Industri Gerabah Kasongan Bantul Butuh Regenerasi, Wapres Berharap Generasi Muda Tertarik

Newswire
Newswire Rabu, 07 Agustus 2024 20:57 WIB
Industri Gerabah Kasongan Bantul Butuh Regenerasi, Wapres Berharap Generasi Muda Tertarik

Wapres Ma'ruf Amin saat meninjau kegiatan produksi gerabah di MuseumKu Gerabah Timbul Raharjo Kasongan Kabupaten Bantul, Rabu (7/8/2024). Antara/ist-Humas Pemda DIY

Harianjogja.com, BANTUL—Industri kreatif gerabah di Kasongan, Kelurahan Tirtonirmolo, Kecamatan Kasihan, Kabupaten Bantul perlu ada regenerasi. Wakil Presiden Republik Indonesia Ma'ruf Amin mengharapkan ada regenerasi atau generasi muda yang meneruskan.

"Jadi beliau (Wapres) tadi di dalam memberikan harapan harus ada regenerasi. Generasi muda Bantul ini harus ada yang melanjutkan industri kreatif ini," kata Bupati Bantul Abdul Halim Muslih usai mendampingi Wapres dalam kunjungannya ke MuseumKu Gerabah Kasongan Bantul, Rabu (7/8/2024).

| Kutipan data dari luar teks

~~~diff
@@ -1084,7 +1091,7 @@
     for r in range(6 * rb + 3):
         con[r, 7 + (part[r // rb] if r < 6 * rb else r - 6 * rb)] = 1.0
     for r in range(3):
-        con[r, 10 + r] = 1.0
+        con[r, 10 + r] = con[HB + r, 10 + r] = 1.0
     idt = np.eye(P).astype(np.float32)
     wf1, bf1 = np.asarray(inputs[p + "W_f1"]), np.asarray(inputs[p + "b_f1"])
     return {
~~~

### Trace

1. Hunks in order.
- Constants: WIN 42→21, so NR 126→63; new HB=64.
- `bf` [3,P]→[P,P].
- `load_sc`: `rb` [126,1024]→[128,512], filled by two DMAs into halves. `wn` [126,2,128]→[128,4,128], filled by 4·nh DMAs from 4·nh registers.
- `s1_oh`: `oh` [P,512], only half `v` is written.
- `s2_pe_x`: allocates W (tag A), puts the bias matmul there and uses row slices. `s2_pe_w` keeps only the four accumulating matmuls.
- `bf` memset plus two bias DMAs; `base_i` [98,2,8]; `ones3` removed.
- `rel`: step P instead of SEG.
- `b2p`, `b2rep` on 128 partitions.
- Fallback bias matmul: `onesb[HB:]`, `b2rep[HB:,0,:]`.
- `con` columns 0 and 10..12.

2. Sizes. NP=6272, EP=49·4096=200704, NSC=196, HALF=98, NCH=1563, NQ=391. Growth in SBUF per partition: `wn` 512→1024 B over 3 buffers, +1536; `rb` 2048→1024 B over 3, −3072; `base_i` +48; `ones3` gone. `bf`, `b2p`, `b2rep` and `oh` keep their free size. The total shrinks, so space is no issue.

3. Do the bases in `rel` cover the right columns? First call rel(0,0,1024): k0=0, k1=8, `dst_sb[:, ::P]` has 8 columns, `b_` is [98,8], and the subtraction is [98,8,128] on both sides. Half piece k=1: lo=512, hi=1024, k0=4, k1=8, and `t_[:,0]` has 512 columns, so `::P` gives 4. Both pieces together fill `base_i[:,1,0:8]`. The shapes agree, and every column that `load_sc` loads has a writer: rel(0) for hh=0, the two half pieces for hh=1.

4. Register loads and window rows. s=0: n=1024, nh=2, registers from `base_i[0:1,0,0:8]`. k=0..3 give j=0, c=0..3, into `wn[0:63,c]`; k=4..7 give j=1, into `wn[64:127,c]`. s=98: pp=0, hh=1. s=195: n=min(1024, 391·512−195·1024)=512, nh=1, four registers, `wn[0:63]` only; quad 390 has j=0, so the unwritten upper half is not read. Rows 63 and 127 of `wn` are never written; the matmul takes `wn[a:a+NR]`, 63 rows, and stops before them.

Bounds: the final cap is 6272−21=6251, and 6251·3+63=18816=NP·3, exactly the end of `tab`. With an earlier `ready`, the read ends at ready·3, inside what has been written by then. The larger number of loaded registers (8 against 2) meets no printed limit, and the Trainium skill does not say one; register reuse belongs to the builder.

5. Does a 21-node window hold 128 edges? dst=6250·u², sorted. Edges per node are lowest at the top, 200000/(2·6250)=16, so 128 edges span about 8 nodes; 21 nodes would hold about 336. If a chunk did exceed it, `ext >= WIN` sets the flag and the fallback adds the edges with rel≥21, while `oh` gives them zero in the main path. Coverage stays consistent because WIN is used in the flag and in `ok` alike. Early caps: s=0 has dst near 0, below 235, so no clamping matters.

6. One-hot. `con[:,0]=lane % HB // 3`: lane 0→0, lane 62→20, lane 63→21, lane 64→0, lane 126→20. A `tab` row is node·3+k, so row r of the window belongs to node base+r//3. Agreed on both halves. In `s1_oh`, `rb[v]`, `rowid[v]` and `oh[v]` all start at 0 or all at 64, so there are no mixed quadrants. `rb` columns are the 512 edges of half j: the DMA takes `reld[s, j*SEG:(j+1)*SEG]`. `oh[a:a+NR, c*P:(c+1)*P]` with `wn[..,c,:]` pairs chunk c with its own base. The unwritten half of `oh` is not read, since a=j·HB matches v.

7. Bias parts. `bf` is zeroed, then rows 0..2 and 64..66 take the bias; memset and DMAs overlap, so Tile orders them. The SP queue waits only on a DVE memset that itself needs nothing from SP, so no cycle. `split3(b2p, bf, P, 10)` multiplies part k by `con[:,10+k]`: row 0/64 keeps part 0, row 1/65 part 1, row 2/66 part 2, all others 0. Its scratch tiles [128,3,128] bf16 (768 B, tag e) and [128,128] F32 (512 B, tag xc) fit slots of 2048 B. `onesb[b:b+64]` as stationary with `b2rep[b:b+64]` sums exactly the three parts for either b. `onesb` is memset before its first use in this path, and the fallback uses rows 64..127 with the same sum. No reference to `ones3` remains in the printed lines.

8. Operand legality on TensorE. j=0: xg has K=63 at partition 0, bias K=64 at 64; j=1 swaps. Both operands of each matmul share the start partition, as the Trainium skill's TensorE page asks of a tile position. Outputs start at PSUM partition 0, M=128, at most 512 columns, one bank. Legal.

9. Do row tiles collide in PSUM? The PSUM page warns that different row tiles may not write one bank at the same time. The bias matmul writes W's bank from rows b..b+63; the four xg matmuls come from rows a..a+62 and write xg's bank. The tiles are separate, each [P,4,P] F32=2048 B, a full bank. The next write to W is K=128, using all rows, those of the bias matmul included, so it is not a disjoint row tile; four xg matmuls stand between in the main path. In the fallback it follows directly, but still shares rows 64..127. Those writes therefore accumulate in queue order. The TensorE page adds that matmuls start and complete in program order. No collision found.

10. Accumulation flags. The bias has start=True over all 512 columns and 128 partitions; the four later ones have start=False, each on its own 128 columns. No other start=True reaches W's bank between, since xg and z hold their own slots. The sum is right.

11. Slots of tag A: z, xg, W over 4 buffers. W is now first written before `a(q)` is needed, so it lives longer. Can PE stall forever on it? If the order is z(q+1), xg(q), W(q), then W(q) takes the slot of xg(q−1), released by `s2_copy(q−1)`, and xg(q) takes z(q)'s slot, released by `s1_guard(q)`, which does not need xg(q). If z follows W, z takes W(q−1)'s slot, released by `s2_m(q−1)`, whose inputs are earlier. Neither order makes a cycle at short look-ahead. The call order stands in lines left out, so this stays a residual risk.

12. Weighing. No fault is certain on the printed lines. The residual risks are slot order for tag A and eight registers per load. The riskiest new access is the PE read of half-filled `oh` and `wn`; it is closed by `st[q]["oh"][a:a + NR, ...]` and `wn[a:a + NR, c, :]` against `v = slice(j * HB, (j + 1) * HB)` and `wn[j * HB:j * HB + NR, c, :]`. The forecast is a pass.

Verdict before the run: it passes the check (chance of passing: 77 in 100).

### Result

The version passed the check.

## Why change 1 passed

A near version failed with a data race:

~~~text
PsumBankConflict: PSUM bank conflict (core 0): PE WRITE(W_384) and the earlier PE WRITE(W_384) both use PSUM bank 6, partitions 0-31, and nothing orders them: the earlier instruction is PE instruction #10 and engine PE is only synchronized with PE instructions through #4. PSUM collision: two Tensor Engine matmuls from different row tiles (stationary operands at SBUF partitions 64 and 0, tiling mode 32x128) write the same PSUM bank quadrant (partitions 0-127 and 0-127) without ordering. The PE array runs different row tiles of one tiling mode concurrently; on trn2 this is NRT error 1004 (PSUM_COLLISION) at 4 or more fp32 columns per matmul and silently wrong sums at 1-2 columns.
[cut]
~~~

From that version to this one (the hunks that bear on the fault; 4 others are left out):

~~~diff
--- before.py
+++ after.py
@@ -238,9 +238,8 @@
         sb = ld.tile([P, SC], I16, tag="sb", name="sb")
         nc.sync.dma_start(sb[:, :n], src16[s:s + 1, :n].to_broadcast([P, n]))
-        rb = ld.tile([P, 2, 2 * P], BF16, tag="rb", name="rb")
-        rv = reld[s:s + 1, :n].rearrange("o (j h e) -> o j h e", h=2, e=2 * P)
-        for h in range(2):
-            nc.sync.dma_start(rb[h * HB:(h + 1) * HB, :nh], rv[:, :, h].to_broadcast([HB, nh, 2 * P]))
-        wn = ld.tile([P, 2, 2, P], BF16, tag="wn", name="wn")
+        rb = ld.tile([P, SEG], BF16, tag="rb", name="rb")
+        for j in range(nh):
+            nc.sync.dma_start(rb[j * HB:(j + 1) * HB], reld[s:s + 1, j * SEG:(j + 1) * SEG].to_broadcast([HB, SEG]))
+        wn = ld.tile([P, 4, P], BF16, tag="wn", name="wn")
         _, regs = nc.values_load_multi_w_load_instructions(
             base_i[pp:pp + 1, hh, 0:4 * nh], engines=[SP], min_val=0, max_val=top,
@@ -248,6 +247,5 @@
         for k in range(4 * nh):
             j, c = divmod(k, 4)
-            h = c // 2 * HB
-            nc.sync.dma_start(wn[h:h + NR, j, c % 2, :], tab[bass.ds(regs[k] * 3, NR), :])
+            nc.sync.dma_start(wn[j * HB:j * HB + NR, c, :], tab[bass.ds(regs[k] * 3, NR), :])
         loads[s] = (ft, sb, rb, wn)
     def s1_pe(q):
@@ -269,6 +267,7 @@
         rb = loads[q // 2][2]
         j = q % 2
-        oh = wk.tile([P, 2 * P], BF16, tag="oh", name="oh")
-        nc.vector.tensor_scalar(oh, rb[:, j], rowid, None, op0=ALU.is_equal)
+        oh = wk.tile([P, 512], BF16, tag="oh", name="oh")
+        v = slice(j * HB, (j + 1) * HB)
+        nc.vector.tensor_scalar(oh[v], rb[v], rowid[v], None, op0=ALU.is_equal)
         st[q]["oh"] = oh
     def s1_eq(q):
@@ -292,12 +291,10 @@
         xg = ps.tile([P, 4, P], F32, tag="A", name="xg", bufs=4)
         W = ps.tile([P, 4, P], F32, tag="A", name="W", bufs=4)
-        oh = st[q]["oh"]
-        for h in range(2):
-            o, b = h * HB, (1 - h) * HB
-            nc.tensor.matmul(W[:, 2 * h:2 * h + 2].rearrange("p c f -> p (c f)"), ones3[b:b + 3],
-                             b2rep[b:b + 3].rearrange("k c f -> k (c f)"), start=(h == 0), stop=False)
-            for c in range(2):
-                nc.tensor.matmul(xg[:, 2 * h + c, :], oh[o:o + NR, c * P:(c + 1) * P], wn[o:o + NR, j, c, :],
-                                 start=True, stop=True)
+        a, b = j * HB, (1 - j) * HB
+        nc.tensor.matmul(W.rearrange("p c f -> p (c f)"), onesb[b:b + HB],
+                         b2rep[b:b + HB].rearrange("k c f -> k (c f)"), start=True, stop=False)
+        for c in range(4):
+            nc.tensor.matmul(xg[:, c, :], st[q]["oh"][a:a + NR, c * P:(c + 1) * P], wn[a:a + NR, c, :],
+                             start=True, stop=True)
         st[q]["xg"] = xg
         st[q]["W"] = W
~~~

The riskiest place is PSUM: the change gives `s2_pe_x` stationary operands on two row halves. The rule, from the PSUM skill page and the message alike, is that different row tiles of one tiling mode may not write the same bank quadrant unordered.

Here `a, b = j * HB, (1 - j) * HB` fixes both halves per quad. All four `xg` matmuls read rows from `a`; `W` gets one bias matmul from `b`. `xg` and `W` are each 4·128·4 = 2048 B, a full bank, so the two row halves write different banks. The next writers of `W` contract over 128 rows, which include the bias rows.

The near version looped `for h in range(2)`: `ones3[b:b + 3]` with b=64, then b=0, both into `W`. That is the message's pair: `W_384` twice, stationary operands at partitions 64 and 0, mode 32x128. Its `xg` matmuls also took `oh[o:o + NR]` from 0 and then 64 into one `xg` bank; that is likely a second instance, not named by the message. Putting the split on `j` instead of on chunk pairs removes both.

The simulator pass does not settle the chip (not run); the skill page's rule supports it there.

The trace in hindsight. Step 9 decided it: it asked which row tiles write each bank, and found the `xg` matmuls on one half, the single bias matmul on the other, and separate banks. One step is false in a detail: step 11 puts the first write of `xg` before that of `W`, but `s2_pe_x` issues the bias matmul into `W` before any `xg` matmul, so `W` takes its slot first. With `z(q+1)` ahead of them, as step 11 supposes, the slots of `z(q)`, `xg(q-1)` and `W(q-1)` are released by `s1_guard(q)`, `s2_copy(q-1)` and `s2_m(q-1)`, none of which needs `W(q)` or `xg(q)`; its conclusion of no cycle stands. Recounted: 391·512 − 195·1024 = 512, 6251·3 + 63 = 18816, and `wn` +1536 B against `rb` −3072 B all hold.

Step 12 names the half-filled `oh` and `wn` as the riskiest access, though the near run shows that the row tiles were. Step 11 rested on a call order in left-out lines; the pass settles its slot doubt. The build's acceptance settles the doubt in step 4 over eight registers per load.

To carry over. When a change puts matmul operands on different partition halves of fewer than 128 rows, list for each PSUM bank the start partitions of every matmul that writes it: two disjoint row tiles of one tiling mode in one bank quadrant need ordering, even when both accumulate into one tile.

Menanggapi hal tersebut, Bupati Bantul kemudian menyampaikan kepada Wapres Ma'ruf Amin, bahwa di Kabupaten Bantul sudah ada lembaga pendidikan yang juga fokus dalam pengembangan sumber daya manusia (SDM) pelaku ekonomi kreatif.

"Nah tadi kami sampaikan kepada Pak Wapres, bahwa di Bantul ada banyak sekolah vokasi craft, SMK (sekolah menengah kejuruan) yang yang mengajarkan jurusan craft itu kita punya," katanya.

Bahkan, kata Bupati, di wilayah Kabupaten Bantul juga mempunyai perguruan tinggi seni Indonesia, yang setiap tahun melahirkan seniman kriya dengan berbagai ciri khas masing-masing.

BACA JUGA: Sindikat Penipuan Internasional Diungkap Polda DIY, Korban Merugi hingga Rp2 Miliar

"Kemudian ISI (Institut Seni Indonesia) Yogyakarta juga punya jurusan craft, sehingga Insya Allah Pak Wapres, dari sisi generasi ini bisa kita lestarikan. Oh ya ya Alhamdulillah Insya Allah craft di Bantul itu akan terus lestari," kata Bupati menirukan suara Wapres.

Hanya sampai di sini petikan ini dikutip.